Нахман ходил хмурый, сердитый. Зато Пенек за эти дни приобрел товарища: двенадцатилетнего Боруха, старшего сынишку Нахмана, своего первого настоящего товарища.

У Боруха вздернутые носик и верхняя губа точь-в-точь как у его матери. Его острые голубые глаза прикрыты светлыми ресницами, такими лее светлыми, как его белокурые волосы. Ходит он босиком не только из-за летней жары, но и по другой, более веской причине: у него своей обуви еще никогда в жизни не было. Это видно по отвердевшей и огрубевшей коже на пятках, по многочисленным рубцам на них. Они уже не чувствуют при ходьбе ни острых камней, ни битого стекла. На обтрепанных коротких штанишках как раз против колен красуются две внушительные желтые заплаты; круглые и живые, они смотрят, как два больших глаза. Его короткие заплатанные рукава лоснятся, точно их натерли воском и канифолью: этими рукавами Борух года три подряд утирал нос. Теперь его носик сух, в помощи рукавов больше не нуждается, но у Боруха все же сохранилась привычка шмыгать носом и при этом подергивать плечом. Почему Боруху надо обязательно подергивать плечом, Пенек никак не мог понять.

Приобрести дружбу Боруха было делом нелегким. В первые дни Борух приходил к отцу, ни на кого не обращая внимания. На Пенека он смотрел недоверчиво, точно говорил своим взглядом: «Барчук паршивый! Очень ты мне нужен!..»

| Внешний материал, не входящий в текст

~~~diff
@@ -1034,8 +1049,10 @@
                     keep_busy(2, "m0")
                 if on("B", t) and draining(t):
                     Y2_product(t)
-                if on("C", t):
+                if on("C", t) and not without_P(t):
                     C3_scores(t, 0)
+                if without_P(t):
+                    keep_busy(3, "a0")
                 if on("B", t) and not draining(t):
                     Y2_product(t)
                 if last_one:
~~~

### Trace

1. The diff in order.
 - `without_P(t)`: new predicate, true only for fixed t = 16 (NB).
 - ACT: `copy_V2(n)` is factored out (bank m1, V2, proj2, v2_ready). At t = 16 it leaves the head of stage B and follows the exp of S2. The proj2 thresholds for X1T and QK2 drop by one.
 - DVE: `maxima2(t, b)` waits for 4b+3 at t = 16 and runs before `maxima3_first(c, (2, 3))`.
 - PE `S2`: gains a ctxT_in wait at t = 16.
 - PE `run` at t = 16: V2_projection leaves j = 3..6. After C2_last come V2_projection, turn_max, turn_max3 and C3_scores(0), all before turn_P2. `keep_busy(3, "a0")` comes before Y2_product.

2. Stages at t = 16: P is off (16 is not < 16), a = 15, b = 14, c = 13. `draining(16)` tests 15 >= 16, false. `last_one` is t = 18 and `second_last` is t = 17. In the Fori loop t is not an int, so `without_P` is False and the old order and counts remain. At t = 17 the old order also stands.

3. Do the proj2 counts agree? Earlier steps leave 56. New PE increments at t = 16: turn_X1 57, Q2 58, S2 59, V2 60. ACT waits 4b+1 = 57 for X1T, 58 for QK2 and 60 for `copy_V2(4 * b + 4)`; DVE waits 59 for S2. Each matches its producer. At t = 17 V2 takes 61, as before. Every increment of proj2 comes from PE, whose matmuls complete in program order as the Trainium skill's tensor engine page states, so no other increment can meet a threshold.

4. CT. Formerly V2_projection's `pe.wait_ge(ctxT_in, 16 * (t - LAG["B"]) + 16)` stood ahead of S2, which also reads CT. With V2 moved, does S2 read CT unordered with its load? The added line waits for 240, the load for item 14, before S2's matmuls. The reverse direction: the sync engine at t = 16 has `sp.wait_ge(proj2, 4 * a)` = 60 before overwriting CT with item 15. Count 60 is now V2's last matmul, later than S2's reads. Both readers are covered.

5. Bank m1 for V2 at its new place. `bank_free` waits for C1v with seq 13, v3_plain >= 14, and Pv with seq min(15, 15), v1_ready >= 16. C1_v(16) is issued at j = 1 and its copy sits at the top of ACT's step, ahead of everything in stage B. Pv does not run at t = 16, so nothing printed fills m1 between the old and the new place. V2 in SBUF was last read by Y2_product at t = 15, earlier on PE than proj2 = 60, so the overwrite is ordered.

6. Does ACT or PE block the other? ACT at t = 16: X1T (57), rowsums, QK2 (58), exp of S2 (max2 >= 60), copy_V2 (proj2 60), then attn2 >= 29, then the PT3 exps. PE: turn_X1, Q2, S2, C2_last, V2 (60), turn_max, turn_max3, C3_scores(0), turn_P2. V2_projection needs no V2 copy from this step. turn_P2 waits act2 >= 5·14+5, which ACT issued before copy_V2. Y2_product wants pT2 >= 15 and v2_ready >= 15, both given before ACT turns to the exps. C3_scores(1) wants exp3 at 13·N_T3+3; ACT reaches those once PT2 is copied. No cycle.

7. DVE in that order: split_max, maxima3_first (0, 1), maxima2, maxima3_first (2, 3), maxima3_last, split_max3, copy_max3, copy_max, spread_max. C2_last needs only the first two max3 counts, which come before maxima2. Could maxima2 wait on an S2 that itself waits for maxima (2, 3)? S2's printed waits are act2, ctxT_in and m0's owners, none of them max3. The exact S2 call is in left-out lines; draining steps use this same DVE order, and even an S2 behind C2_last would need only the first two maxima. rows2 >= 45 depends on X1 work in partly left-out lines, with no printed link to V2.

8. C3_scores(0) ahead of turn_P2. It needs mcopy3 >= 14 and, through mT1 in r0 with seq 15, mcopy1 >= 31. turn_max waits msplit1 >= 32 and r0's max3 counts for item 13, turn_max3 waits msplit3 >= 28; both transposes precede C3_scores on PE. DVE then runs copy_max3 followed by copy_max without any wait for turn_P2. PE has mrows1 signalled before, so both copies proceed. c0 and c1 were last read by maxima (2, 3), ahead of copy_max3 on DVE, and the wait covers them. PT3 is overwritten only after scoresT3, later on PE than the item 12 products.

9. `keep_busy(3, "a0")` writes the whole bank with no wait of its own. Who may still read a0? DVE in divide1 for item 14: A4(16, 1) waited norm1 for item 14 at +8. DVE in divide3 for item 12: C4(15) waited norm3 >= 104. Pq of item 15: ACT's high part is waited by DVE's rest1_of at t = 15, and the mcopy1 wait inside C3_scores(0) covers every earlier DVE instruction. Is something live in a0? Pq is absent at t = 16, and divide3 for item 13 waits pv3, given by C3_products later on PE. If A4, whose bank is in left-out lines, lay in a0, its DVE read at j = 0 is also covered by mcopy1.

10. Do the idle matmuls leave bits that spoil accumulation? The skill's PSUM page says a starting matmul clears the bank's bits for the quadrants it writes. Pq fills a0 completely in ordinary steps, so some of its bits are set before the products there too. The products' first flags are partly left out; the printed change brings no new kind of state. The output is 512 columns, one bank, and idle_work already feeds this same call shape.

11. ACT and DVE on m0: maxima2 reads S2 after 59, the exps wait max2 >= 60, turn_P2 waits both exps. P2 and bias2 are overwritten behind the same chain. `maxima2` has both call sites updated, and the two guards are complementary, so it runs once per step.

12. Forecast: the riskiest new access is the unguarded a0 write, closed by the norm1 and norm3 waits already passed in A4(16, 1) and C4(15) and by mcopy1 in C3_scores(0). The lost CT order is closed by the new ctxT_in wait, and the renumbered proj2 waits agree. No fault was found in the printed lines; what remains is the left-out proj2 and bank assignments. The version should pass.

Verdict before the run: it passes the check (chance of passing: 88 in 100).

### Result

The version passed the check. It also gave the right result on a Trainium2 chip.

Пенек неоднократно пытался с ним заговорить, но Борух упорно молчал. Прошло несколько дней, пока он не привык к чужому дому. Тогда Борух как-то раз, мимоходом, задержался возле Пенека, быстро оглядел костюмчик на нем, уперся взглядом в родимое пятнышко, что у Пенека на шее, и вдруг выпалил:

— Богачи человечьи мозги жрут… В аптеках… В запечатанных баночках покупают…

Пенека это поразило. Он не успел ответить: Борух повернулся к нему спиной. Пенек с минуту думал, — Борух не оглядывался. Тогда Пенек пошел на конюшню к кучеру Янклу и, передав ему в точности слова Боруха, удрученно спросил:

— А это правда?

Янкл засмеялся и, передавая потом Нахману слова Боруха, вновь засмеялся. Тут уж и хмурый Нахман не мог сдержать улыбку. Он подозвал к себе Боруха:

— Кто тебе это сказал? Дурень ты этакий!

Борух промолчал, не собираясь, видимо, отвечать. Но потом, дернув плечом, буркнул:

— Ребята сказывали.

Позже, встретив Боруха во дворе, Пенек попытался завязать с ним разговор:

— Что они едят, богачи-то. Как ты сказал?

— Жрут «добро» — вот и все!

Кучер Янкл стоял в дверях конюшни.

Услышав это, он смеясь крикнул Боруху:

— Поди-ка сюда… Кот ты морской!

Зазвав Боруха в конюшню, он подарил ему маленький хлыстик и стал о чем-то с ним болтать. Пенек во дворе страдал — он был почти уверен, Янкл рассказывает Боруху, как не любят Пенека в «доме», плохо одевают, держат на кухне. Через открытые двери Пенек видел: Борух занят полученным в подарок хлыстиком и не слышит, о чем говорит Янкл.